Hello, thank you for joining me along my journey of becoming a Runner! I've always been an active guy, played sports in high school and continued into adult recreation sports after high school. As I started my family and found a career, the activity level slowly decreased. Well my Fiance had enough of our lazy ways and started on the Weight Watchers program and completely overhauled our daily meals. Step 2 was getting more active, so we decided to JOG our annual Juvenile Diabetes charity walk and actually enjoyed the activity. The month following the charity walk, we signed up for our first official 5K and had an absolute blast. From that point forward I have officially been BIT by the running bug and this is my journey to becoming a RUNNER!

Tuesday, February 4, 2014

Need Help!

Well I just can't seem to figure out these little twinges in my body and it's becoming extremely frustrating.  I feel like I have an IT Band injury one minute then the next minute I feel like I can go out and knock out some miles.  I am driving myself crazy here (my fiance too LOL).  The hard part for me is that I have always felt that my body was a machine capable of knocking out large number of miles per week if I needed it to, and now I feel like my body is letting me down.  Based on my fiance's suggestions, I really need to maintenance my body when I am not running.  Ice my joins, roll my muscles and tendons, and anything else I can do to keep myself running.  If you have any other suggestion please let me know, I'm willing to try anything at this point.

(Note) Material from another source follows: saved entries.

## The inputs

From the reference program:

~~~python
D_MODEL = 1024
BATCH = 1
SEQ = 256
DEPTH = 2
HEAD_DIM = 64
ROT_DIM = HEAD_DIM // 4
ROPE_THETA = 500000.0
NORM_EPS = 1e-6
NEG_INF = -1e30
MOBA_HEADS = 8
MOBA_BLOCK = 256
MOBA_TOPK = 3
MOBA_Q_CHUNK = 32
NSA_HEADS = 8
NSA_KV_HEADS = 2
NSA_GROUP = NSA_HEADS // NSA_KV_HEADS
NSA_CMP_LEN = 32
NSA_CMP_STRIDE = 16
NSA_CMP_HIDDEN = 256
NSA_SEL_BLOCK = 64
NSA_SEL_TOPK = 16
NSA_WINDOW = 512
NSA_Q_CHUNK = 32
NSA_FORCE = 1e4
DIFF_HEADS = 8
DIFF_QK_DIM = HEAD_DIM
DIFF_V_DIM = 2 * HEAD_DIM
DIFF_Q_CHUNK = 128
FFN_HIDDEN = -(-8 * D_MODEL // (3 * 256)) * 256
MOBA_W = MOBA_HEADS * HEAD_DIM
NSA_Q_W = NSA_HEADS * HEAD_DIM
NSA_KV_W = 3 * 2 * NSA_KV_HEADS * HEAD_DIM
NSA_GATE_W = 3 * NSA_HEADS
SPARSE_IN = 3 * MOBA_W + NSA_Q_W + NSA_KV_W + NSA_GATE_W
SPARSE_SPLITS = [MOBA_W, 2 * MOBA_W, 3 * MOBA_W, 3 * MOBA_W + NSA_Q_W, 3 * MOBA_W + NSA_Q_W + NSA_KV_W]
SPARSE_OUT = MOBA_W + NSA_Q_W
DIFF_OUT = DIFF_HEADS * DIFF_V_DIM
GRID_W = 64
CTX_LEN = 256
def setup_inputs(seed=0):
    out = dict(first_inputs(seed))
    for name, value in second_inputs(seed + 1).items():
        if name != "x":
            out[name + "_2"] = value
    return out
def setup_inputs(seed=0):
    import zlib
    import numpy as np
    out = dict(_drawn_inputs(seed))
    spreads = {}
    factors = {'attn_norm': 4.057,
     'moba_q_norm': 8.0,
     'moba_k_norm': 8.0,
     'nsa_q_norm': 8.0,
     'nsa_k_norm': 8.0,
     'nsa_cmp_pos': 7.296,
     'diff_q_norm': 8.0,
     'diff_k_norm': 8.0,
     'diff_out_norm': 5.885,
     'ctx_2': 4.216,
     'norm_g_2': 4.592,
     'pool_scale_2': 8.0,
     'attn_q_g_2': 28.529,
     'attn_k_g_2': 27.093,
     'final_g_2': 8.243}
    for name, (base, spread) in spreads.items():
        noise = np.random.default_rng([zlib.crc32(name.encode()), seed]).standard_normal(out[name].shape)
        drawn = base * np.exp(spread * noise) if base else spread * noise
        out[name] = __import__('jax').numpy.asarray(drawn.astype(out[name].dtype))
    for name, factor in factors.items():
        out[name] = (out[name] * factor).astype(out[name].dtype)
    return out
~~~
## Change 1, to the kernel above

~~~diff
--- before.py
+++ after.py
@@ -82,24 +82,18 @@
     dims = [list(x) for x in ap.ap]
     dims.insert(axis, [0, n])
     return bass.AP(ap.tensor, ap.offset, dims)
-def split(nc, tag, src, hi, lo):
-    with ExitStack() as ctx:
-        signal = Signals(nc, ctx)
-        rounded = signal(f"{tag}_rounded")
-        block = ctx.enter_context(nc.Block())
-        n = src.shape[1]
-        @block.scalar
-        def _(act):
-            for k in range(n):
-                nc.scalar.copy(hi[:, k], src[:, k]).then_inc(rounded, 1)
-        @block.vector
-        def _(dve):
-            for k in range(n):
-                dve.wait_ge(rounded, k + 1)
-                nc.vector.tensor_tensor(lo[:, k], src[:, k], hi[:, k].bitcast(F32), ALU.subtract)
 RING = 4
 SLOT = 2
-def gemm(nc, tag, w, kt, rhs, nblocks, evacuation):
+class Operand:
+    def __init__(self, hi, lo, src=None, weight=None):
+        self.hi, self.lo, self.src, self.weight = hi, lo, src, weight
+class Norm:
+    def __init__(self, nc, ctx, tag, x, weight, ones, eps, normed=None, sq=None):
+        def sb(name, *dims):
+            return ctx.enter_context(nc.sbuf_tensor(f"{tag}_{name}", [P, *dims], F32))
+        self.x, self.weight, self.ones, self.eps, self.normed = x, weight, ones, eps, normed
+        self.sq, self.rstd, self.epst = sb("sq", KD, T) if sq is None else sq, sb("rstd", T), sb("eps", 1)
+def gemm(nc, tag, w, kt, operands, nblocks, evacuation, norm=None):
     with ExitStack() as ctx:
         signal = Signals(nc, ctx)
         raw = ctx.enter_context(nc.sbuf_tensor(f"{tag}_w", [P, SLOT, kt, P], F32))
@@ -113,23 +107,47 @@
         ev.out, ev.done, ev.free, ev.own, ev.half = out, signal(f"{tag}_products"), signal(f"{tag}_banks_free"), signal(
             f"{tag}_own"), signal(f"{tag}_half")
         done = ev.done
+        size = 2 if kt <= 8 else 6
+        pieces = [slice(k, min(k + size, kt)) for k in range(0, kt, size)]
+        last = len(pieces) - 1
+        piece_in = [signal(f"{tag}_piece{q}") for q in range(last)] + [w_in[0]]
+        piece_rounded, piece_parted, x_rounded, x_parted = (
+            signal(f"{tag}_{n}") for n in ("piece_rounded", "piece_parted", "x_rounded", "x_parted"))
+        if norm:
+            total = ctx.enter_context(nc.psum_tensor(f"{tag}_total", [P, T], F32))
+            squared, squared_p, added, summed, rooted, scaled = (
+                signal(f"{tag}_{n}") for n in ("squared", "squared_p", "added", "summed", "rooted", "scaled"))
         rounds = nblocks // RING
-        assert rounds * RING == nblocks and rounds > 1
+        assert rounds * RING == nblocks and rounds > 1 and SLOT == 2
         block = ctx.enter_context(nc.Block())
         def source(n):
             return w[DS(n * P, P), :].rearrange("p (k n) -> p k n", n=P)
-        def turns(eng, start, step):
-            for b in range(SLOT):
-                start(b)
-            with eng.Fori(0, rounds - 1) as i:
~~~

Have you ever injured your IT Band?  What do you do pre- and post- training to keep yourself from getting injured?

Plan has me biking a few miles, lets see if I can get out there tonight.


  1. You can try aqua jogging to run without putting too much pressure on your body. I haven't tried it, but others have. Taking warm baths with Epsom salt does help. I'm not a bath taker per se, so I have to be aching to really do this, but it works.

  2. Thanks for the suggestion. I have been reading about "Preventing IT Band Injuries" and I believe that was one of the suggestions. I am really going to focus on stretching, hot/cold, and try to add in some activities that lower the impact on my body.

  3. I think you should really start listening to your fiance!! She sounds like a smart cookie :-)

  4. Foam roller--it really helps. If you google IT band injury, it is usually caused by a muscle imbalance--you need to strengthen your core and your hips. Also, sometimes changing running shoes helps. If you go to a running store where they analyze your form, tell them about your IT issues, they will help recommend a shoe.

    1. I think that is really something I need to add into my training. Previously I would go out and run, shower, then go to bed. I really need to do more post run maintenance to decrease the chance of injury. I feel really good in my shoes but maybe it is time to get some professional help.